The high reliability and long lifespan of thermoacoustic generators (TAG) make them ideal for waste heat recovery applications. However, the size and weight of these generators is still a challenge. This paper introduces a traveling-wave thermoacoustic generator that is free from a wavelength long loop. The new generator consists of an acoustic driver (linear motor), thermoacoustic engine and a linear alternator. The linear motor introduces the initial acoustic power into the thermoacoustic engine which amplifies it, then the amplified acoustic power is converted into electricity through the linear alternator.
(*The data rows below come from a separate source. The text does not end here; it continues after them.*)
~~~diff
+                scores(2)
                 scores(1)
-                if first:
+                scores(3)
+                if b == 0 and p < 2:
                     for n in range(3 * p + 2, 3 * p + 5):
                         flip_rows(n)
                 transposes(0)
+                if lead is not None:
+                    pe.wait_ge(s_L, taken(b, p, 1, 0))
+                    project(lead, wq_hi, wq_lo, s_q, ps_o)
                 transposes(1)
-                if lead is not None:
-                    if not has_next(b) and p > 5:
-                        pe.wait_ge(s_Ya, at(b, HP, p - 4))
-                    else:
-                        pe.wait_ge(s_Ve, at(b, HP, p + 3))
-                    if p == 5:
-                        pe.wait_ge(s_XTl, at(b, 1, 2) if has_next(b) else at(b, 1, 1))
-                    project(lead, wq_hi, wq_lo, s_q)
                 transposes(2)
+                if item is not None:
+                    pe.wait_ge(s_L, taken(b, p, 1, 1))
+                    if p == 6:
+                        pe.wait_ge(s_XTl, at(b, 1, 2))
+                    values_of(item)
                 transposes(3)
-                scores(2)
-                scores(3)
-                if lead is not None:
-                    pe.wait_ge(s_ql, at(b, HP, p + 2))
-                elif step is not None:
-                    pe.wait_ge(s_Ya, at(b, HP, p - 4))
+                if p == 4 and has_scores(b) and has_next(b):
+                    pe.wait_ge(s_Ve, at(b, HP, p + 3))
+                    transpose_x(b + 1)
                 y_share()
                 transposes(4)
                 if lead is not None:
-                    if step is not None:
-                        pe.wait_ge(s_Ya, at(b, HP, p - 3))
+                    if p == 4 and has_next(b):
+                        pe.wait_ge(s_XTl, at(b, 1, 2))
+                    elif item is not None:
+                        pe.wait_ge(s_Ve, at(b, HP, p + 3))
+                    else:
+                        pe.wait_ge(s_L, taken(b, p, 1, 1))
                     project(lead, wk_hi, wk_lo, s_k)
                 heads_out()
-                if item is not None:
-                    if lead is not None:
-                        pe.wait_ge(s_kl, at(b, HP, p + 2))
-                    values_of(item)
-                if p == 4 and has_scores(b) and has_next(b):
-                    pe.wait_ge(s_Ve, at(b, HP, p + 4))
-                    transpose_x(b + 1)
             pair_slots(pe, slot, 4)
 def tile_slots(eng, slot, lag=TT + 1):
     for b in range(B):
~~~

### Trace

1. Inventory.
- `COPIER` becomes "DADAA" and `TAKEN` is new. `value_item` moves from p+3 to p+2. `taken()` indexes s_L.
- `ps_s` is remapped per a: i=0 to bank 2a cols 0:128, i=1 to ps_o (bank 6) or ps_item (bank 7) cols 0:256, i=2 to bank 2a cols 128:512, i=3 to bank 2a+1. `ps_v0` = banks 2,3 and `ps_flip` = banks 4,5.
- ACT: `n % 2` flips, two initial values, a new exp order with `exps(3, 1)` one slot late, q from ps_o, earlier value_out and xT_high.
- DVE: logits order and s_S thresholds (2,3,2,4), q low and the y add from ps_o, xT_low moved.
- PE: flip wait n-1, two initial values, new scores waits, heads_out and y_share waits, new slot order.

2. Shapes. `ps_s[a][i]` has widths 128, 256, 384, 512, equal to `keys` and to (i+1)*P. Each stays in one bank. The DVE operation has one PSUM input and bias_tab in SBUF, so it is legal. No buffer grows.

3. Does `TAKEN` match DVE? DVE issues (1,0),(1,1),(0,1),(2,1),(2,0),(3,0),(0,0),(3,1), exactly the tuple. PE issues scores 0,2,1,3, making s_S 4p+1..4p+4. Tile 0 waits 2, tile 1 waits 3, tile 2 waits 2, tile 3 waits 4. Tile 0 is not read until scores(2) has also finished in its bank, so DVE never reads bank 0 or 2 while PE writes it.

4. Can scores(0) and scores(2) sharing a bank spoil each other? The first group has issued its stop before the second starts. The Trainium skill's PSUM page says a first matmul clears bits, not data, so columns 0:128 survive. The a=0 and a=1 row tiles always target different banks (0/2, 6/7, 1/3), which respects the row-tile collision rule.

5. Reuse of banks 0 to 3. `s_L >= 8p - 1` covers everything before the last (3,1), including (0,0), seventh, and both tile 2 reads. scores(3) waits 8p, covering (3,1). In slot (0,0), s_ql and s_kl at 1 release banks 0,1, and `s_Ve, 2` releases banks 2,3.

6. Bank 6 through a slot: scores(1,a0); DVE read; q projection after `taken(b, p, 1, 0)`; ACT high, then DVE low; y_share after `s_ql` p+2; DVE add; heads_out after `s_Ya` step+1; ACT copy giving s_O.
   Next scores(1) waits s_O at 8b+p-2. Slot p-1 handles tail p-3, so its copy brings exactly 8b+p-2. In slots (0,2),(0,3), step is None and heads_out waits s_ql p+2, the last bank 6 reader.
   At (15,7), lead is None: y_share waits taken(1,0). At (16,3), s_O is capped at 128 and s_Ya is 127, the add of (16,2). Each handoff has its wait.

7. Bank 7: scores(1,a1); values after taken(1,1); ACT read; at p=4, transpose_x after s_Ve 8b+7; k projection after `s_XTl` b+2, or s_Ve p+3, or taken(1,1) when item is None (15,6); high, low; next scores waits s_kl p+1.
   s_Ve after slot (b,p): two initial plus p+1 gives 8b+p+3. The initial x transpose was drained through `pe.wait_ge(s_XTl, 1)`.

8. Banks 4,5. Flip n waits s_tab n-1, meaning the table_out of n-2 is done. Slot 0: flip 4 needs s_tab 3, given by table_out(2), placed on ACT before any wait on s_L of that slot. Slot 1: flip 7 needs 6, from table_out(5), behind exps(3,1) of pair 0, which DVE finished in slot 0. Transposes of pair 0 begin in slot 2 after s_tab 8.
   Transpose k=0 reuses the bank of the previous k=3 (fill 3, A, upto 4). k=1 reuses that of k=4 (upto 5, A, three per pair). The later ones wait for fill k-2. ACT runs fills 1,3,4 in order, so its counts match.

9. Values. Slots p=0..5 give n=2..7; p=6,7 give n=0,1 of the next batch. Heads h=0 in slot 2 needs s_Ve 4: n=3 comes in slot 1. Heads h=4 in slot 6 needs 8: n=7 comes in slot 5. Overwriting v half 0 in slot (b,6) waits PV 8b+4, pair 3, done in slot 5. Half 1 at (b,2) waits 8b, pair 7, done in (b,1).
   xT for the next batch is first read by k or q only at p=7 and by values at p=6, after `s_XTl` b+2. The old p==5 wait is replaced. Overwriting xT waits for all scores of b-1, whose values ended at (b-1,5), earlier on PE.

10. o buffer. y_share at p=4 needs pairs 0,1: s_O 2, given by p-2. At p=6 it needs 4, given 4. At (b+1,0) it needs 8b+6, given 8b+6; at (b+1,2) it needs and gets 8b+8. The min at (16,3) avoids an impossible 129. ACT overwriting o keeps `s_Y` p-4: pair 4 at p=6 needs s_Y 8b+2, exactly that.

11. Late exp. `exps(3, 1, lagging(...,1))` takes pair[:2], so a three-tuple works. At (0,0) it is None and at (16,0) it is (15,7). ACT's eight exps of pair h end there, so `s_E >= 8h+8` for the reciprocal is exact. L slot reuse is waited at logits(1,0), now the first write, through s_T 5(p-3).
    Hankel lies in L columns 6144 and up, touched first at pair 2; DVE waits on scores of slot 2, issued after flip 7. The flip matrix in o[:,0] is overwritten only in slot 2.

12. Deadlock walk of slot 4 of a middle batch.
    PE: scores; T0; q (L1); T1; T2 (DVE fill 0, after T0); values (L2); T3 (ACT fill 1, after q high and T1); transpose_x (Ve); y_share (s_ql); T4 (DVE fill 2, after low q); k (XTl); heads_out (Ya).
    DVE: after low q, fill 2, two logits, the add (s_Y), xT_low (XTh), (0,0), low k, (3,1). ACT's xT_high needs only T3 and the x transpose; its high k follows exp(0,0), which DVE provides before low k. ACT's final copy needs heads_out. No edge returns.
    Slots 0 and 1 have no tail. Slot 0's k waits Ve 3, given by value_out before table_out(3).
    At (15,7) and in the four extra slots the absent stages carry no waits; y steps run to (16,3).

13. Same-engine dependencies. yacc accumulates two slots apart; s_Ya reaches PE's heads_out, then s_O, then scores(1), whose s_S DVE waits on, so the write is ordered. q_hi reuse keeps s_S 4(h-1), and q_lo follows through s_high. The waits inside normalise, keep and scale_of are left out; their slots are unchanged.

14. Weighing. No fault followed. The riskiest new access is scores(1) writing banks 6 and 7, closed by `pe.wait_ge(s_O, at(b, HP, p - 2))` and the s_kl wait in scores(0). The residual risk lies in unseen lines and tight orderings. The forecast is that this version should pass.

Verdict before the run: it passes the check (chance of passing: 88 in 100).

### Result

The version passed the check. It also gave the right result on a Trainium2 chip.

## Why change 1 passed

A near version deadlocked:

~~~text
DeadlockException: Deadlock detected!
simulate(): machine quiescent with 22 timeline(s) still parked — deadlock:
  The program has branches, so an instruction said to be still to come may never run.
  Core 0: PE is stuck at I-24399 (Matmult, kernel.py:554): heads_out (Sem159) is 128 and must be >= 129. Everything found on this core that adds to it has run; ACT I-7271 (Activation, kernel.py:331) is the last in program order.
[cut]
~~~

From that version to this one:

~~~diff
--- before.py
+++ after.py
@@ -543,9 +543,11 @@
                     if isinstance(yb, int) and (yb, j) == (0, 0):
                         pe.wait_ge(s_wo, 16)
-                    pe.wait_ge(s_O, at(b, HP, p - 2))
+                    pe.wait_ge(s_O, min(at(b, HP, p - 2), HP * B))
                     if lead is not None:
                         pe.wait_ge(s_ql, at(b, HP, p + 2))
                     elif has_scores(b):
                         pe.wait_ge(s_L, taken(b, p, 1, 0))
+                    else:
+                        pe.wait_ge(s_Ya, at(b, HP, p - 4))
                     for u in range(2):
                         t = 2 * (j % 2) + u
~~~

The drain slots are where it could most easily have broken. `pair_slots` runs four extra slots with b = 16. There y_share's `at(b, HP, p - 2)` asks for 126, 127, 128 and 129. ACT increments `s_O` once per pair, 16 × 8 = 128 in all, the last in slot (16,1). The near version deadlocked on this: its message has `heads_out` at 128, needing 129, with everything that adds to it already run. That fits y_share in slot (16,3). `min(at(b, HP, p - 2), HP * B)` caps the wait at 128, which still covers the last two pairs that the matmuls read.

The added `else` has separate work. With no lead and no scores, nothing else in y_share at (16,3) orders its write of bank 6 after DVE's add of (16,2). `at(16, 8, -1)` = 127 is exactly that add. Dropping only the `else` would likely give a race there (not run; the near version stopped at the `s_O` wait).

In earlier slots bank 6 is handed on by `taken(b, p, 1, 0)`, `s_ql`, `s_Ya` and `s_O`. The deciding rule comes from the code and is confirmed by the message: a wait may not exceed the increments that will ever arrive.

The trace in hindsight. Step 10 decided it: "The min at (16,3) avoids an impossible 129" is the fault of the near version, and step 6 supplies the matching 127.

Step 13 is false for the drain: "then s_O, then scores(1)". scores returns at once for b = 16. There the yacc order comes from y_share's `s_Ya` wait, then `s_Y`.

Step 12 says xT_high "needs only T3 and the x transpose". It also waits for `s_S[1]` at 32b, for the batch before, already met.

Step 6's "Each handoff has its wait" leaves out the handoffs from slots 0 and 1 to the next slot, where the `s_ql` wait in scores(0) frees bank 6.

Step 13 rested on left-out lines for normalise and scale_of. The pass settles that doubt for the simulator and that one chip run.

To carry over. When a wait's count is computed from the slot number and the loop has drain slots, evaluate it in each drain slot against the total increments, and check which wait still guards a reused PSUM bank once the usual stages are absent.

The electric power obtained from the alternator exceeds the initial input (“seed”) power consumed by the motor to kick-start the thermoacoustic amplification, thus providing the net power gain. The advantage lies in decoupling the operation from the reliance on the acoustic resonance. A two-stage engine can be built with half a meter length, while a three-stage engine can be less than a meter long including a coiled inertance pipe. The three-stage TAG can generate 120.5 W of electricity, at a thermal to acoustic efficiency of 34.2% and a total efficiency of 20.5%.

Suggested Citation

  • Hamood, Ahmed & Jaworski, Artur J., 2023. "Thermoacoustic cascade engine free from resonance length," Energy, Elsevier, vol. 271(C).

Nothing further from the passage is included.